Once the sub was on location, it cost tens of thousands of dollars just to get it in the lake. How many days do you want the sub? How much research do you plan on doing? Who has money to support this research? I think the Monterey Bay Aquarium bought one day of research, and I forget the name of the fellow [Robuson] that came up. They put him in the sub and down he went. Charlie Bacon, of the USGS, bought some days. I don’t know how many. There were days that we called geology dives, where Mark Buktenica was the pilot working for Charlie Bacon. Charlie would have been in the sub if he had wanted to go. He bought the day and explained to the crew that he had risked his life over a cliff often enough and he wasn’t willing to do it again. Mark would say, “ I think I’ve found an interesting rock.” Charlie would say, “No you’re not deep enough, go further.” He was directing from the top what was going on down below.
Did Hans Nelson have an active role?
I don’t think I saw him up there at that time.
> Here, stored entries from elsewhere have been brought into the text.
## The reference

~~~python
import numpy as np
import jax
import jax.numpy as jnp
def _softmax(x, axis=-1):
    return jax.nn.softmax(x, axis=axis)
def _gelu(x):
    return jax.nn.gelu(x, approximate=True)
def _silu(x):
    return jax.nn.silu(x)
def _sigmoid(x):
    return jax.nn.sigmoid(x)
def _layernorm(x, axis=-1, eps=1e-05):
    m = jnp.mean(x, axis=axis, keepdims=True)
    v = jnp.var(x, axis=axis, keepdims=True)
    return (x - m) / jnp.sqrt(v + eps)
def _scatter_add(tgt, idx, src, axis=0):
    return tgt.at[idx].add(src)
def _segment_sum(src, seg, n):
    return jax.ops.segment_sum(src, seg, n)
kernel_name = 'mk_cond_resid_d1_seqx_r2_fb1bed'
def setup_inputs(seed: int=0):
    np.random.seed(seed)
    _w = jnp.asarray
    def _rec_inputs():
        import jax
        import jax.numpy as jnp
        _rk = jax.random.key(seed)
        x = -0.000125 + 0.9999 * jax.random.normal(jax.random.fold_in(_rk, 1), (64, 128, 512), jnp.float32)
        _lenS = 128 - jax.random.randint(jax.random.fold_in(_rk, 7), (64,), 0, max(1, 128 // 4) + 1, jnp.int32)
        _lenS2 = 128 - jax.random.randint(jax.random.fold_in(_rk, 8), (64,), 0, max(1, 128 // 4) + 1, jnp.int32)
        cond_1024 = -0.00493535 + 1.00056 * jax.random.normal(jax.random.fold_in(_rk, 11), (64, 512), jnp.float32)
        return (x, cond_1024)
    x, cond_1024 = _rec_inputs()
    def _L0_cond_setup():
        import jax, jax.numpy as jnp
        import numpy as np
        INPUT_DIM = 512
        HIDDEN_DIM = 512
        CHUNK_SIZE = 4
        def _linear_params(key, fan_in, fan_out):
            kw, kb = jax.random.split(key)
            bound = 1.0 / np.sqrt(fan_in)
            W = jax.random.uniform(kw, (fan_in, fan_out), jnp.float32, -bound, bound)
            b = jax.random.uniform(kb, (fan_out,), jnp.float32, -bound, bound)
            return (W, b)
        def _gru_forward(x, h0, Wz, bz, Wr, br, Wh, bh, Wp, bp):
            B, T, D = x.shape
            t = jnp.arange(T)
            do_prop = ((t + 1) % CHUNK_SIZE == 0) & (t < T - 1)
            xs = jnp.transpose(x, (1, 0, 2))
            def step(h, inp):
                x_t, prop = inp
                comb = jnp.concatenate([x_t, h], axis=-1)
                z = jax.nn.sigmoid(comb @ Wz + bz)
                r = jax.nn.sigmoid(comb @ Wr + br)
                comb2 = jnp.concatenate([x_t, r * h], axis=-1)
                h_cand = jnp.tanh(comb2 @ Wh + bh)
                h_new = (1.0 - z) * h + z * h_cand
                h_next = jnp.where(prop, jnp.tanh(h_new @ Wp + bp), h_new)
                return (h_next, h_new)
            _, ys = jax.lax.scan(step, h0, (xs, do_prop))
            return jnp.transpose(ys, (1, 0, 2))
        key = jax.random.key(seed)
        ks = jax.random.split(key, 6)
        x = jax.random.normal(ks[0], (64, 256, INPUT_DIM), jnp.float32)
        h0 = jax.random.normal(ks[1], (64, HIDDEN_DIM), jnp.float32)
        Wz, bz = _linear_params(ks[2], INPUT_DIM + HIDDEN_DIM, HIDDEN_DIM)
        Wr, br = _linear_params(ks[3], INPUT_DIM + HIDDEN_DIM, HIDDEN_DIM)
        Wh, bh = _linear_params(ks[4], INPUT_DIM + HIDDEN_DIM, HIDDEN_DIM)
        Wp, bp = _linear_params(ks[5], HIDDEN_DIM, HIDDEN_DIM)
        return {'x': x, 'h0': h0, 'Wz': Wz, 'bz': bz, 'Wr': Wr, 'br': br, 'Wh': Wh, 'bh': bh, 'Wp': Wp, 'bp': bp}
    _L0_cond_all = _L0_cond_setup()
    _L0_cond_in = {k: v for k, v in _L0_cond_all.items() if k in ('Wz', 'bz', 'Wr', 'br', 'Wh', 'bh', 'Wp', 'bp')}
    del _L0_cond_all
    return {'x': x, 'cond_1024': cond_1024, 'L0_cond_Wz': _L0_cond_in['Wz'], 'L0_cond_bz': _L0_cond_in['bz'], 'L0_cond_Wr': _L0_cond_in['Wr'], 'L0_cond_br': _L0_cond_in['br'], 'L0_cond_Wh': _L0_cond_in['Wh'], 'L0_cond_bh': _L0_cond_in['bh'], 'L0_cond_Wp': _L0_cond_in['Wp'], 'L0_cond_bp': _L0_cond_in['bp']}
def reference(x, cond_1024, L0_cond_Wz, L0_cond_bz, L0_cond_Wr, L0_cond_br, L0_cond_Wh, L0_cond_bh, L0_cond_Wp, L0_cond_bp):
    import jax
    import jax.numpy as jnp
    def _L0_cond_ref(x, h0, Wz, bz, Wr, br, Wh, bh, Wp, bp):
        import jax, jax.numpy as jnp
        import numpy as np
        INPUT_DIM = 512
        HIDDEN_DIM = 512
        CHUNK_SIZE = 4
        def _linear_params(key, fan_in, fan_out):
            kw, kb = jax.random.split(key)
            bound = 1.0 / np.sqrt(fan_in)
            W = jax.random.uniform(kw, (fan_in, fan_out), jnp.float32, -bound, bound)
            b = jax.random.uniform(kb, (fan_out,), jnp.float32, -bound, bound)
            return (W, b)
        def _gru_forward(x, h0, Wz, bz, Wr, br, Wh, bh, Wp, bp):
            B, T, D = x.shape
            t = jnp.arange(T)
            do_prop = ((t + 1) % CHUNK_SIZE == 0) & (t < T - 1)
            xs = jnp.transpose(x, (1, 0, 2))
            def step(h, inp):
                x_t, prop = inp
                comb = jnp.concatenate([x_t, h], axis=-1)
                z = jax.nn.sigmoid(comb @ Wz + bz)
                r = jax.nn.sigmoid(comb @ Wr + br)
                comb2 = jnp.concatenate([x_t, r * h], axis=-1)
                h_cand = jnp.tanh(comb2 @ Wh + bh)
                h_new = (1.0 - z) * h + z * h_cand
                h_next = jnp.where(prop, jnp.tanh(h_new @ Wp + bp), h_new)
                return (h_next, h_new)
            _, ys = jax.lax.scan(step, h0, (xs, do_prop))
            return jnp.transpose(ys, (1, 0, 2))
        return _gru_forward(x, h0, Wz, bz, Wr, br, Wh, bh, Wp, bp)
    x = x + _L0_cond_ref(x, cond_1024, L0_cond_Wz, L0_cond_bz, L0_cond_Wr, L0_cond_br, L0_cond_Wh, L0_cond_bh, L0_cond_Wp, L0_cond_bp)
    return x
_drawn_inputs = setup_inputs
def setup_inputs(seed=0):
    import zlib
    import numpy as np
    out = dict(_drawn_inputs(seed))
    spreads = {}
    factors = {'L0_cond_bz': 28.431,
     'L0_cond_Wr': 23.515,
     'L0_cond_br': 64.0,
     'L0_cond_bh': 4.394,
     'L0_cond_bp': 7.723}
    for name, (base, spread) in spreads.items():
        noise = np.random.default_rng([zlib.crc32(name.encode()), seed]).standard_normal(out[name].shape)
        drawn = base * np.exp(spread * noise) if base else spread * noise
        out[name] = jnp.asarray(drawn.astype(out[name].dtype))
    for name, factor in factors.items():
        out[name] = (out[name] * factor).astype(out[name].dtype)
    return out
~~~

The submarine crew would take a day or two off during our time for measuring trends on the lake. At that point we would move the pontoon boat over from a central data processing area (with computers and all the navigational aids we needed to follow the sub around the lake) to our trend boat to do our sampling. This would happen only those two days, because every other day the sub was in action. Some NPS people would work six or seven days a week; they wouldn’t take a day off. I made more money those summers in overtime than I made in regular time. We would go out at night, getting back at 2 a.m. after starting at seven in the morning. I’d get something to eat and be back out on the lake be eight o’clock and work until midnight. We could easily do a 16 hour day on the lake. Oceanographers are used to ship time. You have a ship on the ocean, you’re working day and night. You might have two crews working. We had one crew at work.
Several graduate students were out there. Jim McManus was one of them who got his Ph.D. in work involving Crater Lake. He would want to do some research, such as mapping the bottom of the lake. You can’t do that when the sub is in the water. The research boat has to be in communication, which means directly overhead so our underwater phones could talk to each other. When the sub was put away, the other research could happen-the other things that needed to be done. You couldn’t do that when the sub was in the water. The focus was on the sub for those dive days.
The money that came with it allowed a lot of things to happen at once?
The graduate students were probably being paid as research assistants. And they all had projects. The Ph.D. and the research assistants were all working together as one research team. There were thoughts thrown out that working on Crater Lake was more difficult then working on the ocean. On a ship you had every thing you needed, but on Wizard Island there were some things you had to call out for—getting them wasn’t simple. You had to go across the lake, then up the trail, drive around, and if you needed to go to Klamath Falls or Medford or Corvallis, holy mackerel. You are located a day or two away from getting anything if you found yourself short. Bob Collier’s wife, Pat, was instrumental in keeping the food in the right place at the right time. Coolers were running back and forth constantly. They were using House 19 as a food preparation place (21). The food would come down and you’d feed perhaps a dozen people down there. Navigators, managers for the sub, Park Service people, and all the research staff. We had quite a village down there on Wizard Island at that time.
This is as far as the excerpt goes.